Wajah Kyungsoo benar-benar pucat, ia gemetaran dan kedua tangannya mencengkeram perut seolah rasa sakit berpusat di sana. Di dua detik berikutnya, semua bertambah buruk, beberapa erangan tercekik memenuhi setiap sudut ruangan, terasa berdengung, terasa menyakitkan. Dari sudut-sudut linear bibir pucatnya, mengalir darah kehitaman yang kental dengan deras. Dan di lima detik berikutnya, Kyungsoo menangis, menjerit kencang bersama tetes-tetes air mata yang berjatuhan, yang kemudian seakan berkamuflase menjadi tetesan merah kehitaman.
Semua itu terlalu cepat. Chanyeol berdiri kaku di hadapannya, seolah-olah rasionalitasnya telah ditarik habis. Semua itu juga terlalu lama. Ia tetap tidak bisa bergerak bahkan ketika lengkingan bagai kakofoni itu menggores pendengaran, ketika genangan darah menyebar di mana-mana, ketika pemuda pendek itu terlihat begitu kesakitan, seolah tengah dipukul dari dua arah berlainan.
Dunianya terasa berputar.
"K-kau ... tidak apa-apa?" hanya itu. Dan mungkin, ia meneriakkan pertanyaan itu di dalam pikiran, suaranya tidak mampu keluar dan mulutnya terasa kering. Tapi, Kyungsoo perlahan-lahan menengadah menatapnya, dalam tremor yang terlihat menyedihkan. Kali ini, pemuda itu benar-benar menatapnya, tepat di mata. Chanyeol sejenak tertegun. Wajah pucat Kyungsoo dipenuhi darah dan ia memiliki mata hitam yang dalam—dan walaupun kedua bulatan yang kerap menatap tajam itu terbelalak mengerikan, semuanya tampak ... mengagumkan.
Kyungsoo menggeleng pelan, susah-payah. Ini pertama kalinya Chanyeol merasa membenci dirinya sendiri — dia benci dirinya sendiri. Kyungsoo terlihat begitu rapuh, tidak sama seperti yang selama ini ia tahu. Ia merasa marah karena di sepanjang ia mengenal Kyungsoo, ia selalu memakinya di dalam benak. Tetapi sebagian dari dirinya yang lain, yang subjektif, tetap bersikeras ini tidak benar. Barangkali ini hanya mimpi, atau mungkin, ini hanya bagian dari imajinasinya yang terlalu jauh.

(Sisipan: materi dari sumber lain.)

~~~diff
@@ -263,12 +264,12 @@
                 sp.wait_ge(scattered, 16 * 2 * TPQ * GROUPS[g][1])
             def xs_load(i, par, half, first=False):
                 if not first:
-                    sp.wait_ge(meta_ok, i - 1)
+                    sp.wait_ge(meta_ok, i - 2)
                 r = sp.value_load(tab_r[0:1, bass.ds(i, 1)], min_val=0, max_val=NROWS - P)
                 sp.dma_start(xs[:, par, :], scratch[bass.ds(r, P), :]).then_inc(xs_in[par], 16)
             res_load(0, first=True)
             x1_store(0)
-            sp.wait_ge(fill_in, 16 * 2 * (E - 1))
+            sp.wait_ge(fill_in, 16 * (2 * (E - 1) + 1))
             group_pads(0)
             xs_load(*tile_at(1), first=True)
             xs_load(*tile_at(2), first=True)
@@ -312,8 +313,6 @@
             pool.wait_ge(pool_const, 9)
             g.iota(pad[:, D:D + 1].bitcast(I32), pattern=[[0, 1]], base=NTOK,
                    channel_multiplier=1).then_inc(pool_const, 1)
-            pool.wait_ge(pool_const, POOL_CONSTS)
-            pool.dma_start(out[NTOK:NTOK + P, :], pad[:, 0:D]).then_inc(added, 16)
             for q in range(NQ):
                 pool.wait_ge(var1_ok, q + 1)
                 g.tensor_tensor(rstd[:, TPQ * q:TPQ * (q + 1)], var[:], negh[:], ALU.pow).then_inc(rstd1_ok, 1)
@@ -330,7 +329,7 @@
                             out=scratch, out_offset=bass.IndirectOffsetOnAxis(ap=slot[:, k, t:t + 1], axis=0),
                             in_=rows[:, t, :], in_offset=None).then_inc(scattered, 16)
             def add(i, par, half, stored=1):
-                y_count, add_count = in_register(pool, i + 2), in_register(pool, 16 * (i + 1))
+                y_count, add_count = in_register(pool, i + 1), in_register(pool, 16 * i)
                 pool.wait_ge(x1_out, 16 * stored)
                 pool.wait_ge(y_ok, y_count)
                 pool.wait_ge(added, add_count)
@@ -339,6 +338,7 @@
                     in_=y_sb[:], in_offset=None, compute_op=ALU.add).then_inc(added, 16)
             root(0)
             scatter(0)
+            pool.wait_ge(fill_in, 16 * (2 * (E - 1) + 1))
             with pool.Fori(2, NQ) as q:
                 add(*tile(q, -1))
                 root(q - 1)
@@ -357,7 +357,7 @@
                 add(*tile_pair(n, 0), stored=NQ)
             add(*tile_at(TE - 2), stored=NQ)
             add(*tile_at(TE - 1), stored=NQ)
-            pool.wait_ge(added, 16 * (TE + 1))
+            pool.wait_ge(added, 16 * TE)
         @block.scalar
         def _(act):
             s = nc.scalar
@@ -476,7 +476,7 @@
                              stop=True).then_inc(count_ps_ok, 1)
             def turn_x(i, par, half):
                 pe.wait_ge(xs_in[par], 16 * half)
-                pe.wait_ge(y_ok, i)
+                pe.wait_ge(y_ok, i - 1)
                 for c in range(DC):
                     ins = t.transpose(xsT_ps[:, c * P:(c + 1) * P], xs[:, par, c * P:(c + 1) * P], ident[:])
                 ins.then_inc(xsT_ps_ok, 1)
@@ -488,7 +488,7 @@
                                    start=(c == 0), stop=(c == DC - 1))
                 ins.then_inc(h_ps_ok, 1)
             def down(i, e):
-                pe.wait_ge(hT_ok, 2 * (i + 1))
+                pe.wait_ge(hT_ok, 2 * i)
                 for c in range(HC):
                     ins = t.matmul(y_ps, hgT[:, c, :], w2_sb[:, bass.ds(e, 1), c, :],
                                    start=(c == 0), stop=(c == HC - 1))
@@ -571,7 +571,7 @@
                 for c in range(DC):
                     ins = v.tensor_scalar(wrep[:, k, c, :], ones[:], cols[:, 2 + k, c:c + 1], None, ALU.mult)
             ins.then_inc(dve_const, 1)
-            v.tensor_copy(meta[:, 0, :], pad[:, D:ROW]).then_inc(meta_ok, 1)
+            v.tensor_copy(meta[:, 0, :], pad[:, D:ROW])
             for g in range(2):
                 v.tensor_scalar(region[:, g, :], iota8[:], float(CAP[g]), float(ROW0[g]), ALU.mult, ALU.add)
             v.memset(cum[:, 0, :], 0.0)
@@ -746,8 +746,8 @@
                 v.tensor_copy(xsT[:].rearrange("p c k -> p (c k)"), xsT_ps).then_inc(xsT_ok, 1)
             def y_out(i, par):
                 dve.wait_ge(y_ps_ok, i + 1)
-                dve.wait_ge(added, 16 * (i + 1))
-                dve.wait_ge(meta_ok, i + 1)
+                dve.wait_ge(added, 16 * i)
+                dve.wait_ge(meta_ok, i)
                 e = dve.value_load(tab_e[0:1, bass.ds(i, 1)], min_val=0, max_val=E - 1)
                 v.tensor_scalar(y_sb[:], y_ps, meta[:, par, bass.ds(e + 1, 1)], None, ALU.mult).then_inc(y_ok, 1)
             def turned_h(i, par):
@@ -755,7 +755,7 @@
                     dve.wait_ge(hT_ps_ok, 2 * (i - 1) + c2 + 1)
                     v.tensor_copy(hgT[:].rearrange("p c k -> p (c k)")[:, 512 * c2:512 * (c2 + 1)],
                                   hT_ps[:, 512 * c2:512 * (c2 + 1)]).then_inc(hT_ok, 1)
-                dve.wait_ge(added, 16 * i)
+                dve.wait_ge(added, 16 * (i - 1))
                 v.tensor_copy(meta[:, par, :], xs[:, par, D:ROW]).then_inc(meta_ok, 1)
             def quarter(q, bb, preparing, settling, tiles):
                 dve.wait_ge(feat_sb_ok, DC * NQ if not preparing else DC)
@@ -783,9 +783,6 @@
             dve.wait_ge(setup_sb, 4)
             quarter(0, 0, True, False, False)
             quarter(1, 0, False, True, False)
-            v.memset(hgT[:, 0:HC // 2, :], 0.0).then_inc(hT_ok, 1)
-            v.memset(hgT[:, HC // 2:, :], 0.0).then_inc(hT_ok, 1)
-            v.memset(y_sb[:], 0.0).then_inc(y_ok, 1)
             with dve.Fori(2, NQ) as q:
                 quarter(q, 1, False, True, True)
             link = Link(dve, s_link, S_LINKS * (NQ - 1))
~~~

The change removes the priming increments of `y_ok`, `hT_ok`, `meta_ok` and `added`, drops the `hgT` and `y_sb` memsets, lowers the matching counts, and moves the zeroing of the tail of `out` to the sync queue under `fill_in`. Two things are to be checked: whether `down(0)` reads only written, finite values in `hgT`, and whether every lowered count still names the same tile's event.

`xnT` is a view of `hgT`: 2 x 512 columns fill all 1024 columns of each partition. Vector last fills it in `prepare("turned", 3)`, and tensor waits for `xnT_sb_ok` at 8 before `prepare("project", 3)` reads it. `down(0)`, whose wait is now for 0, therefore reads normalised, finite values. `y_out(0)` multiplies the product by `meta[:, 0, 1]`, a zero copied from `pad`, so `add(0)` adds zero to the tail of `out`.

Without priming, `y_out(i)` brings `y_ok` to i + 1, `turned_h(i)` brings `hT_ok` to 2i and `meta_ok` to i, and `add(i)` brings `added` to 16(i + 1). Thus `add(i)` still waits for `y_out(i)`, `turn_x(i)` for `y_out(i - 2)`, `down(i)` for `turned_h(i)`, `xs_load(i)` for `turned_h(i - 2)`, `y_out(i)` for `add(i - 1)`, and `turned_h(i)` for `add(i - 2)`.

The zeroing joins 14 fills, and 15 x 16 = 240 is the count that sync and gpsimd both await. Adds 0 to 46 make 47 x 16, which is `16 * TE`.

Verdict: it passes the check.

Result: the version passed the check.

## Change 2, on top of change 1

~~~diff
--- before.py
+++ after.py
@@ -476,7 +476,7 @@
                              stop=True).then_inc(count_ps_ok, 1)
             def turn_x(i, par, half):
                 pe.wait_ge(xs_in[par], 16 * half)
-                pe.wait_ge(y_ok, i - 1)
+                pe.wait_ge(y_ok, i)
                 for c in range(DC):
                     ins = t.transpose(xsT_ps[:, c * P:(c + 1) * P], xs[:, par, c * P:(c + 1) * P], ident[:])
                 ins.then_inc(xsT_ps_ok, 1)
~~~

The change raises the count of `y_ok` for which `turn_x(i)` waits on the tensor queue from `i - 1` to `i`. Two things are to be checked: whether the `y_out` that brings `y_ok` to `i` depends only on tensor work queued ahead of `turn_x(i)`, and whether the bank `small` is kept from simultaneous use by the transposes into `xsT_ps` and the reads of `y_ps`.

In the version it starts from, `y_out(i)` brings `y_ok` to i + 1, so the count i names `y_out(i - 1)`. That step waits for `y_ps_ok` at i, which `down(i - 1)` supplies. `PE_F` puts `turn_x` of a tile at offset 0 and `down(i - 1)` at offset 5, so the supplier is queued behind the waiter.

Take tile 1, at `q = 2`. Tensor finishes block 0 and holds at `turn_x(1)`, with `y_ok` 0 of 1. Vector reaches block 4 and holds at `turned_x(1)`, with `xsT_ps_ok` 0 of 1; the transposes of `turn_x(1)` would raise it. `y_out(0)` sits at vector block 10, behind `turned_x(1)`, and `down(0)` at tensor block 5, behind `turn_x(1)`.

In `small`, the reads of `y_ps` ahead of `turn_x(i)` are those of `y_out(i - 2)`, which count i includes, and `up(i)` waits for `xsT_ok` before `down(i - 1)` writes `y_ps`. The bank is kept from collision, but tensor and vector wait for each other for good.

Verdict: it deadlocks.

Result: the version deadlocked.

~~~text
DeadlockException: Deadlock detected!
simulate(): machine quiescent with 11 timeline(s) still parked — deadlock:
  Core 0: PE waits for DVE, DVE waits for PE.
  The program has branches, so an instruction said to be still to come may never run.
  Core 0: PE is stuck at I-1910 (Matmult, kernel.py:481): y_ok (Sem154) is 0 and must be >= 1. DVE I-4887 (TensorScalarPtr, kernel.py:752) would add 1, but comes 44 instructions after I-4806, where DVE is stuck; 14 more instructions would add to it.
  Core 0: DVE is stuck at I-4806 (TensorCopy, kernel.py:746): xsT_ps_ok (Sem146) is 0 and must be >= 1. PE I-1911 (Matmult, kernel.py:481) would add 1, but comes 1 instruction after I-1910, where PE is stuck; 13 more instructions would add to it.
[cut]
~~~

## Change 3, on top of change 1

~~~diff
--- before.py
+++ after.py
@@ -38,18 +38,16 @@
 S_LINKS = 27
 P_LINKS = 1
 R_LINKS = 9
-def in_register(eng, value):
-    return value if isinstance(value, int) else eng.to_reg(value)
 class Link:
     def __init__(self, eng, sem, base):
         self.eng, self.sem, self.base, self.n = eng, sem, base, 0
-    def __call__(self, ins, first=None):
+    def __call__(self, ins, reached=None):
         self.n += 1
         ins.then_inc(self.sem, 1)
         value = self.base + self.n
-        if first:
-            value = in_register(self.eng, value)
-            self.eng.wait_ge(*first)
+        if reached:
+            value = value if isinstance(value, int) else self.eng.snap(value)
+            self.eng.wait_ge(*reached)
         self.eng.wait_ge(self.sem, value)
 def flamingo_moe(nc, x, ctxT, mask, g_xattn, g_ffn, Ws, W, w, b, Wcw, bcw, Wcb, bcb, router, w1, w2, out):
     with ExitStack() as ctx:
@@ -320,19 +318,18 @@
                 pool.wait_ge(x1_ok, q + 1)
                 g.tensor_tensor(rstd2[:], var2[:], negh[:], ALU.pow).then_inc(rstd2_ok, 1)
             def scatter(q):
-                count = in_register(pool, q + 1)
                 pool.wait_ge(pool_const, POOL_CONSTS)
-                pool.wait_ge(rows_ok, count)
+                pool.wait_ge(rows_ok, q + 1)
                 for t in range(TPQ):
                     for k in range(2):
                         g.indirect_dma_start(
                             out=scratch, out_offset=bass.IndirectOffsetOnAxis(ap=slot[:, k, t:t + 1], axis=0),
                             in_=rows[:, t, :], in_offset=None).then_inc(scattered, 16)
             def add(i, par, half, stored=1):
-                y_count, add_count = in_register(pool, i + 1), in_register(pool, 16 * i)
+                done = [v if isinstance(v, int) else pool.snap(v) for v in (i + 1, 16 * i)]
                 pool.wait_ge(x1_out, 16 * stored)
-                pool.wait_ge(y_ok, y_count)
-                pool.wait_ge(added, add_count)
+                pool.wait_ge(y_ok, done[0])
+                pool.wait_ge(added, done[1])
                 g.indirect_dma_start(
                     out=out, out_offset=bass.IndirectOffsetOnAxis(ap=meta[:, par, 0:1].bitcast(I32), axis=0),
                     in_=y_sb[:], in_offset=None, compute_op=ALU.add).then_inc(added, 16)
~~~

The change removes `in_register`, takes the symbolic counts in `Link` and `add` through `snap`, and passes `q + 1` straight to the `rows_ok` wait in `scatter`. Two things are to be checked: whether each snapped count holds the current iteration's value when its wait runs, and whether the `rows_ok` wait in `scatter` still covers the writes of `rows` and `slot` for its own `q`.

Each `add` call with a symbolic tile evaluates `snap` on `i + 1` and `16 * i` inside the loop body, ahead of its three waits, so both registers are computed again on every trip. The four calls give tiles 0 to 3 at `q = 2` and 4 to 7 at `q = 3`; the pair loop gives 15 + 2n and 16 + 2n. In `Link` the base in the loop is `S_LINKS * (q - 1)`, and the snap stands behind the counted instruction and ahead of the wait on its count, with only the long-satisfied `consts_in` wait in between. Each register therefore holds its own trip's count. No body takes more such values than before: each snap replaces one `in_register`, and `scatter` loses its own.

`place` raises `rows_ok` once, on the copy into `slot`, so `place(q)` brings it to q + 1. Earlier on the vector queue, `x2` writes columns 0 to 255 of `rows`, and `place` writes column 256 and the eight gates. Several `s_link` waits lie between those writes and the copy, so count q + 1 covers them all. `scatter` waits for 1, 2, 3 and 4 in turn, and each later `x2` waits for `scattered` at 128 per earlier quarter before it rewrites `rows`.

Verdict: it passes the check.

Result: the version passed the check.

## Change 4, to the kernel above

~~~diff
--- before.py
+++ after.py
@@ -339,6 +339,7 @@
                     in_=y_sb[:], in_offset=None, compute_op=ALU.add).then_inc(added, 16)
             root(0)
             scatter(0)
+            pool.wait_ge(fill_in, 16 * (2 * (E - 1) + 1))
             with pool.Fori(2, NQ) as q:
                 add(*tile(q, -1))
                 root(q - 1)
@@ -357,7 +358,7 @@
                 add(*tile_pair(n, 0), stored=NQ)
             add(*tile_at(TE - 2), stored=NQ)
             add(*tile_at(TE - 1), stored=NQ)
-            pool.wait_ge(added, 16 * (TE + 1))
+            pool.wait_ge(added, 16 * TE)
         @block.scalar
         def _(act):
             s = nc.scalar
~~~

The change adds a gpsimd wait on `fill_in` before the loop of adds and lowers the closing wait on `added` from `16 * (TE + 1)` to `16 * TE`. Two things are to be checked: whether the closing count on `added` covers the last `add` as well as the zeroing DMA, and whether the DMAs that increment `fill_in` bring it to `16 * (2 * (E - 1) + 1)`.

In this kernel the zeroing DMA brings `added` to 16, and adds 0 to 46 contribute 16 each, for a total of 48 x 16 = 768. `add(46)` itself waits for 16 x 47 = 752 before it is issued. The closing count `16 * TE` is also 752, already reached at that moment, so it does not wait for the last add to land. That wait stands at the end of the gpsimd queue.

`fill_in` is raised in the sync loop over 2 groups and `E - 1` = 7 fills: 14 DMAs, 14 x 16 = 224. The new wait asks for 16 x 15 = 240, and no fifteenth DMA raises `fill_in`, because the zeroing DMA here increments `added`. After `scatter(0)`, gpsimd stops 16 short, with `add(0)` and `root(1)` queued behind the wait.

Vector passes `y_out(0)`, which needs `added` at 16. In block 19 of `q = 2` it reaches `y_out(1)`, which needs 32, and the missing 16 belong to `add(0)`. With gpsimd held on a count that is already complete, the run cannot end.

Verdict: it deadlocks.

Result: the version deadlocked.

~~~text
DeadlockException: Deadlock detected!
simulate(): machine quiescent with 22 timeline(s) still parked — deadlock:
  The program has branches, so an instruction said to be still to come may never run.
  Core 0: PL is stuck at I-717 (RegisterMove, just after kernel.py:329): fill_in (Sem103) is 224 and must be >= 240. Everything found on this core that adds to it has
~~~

Namun, kedua tangannya bergerak dengan sendirinya, mendekap bahu Kyungsoo yang gemetar. Perlahan gelombang panik merambat naik saat dingin tubuh Kyungsoo ia rasakan, ia ikut gemetar. "Bertahanlah, aku akan memberitahu guru dan mereka akan membawamu ke rumah sakit." tapi Kyungsoo segera menggeleng cepat dan memberi jarak.
Ia mengatur napas berkali-kali sebelum berkata, "Nomor Lima."

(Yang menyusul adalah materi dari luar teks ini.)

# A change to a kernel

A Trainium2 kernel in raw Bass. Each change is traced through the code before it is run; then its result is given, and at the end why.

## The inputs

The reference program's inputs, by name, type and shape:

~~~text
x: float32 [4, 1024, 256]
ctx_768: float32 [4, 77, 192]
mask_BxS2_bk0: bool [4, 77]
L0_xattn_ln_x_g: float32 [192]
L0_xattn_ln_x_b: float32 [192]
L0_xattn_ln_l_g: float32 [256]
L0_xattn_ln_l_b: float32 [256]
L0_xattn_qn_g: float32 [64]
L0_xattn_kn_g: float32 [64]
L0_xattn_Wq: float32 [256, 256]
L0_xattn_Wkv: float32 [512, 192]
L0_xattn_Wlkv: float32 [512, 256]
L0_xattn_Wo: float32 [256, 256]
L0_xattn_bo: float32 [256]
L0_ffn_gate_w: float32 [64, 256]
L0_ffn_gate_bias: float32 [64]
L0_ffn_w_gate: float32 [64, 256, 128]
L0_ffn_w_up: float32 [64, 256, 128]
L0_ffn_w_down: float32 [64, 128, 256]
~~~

Chanyeol tidak tahu apa yang terjadi setelah itu, tapi, keesokan harinya, Kyungsoo tidak terlihat lagi. Seolah tidak pernah terjadi apa-apa. Presensinya di setiap kelas juga tidak ada. Seolah dia memang tidak pernah ada. Dia menghilang.
Chanyeol bersumpah ia benar-benar tidak ingat apa yang terjadi pada malam itu.
Tapi, yang ia tahu, kini, dunianya tidak lagi sama.
...
vi.
Untuk sesaat, Chanyeol bingung sedang berada di mana. Rasanya seperti bangun di suatu tempat asing dan kauakan tertegun selama beberapa saat hingga ingatanmu pulih seperti sebuah gelombang.
Dan dia tidak tahu harus bersyukur atau tidak saat menemukan dirinya bangun terlalu siang. Sudah jam sepuluh, dan itu artinya ia telah melewatkan beberapa kelas.
Aku akan titip absen pada Jongdae, pikirnya sambil perlahan berjalan menuju kamar mandi. Langkah kakinya terasa berat dan kepalanya terasa agak pening. Ia mencoba berpikir selagi membasuh wajah di wastafel, mencoba mengingat-ingat apakah ia telah melakukan suatu hal berat beberapa hari ini. Tapi ia tidak mengingat apa-apa, seolah kemampuan pikirannya untuk mengingat telah terhalang.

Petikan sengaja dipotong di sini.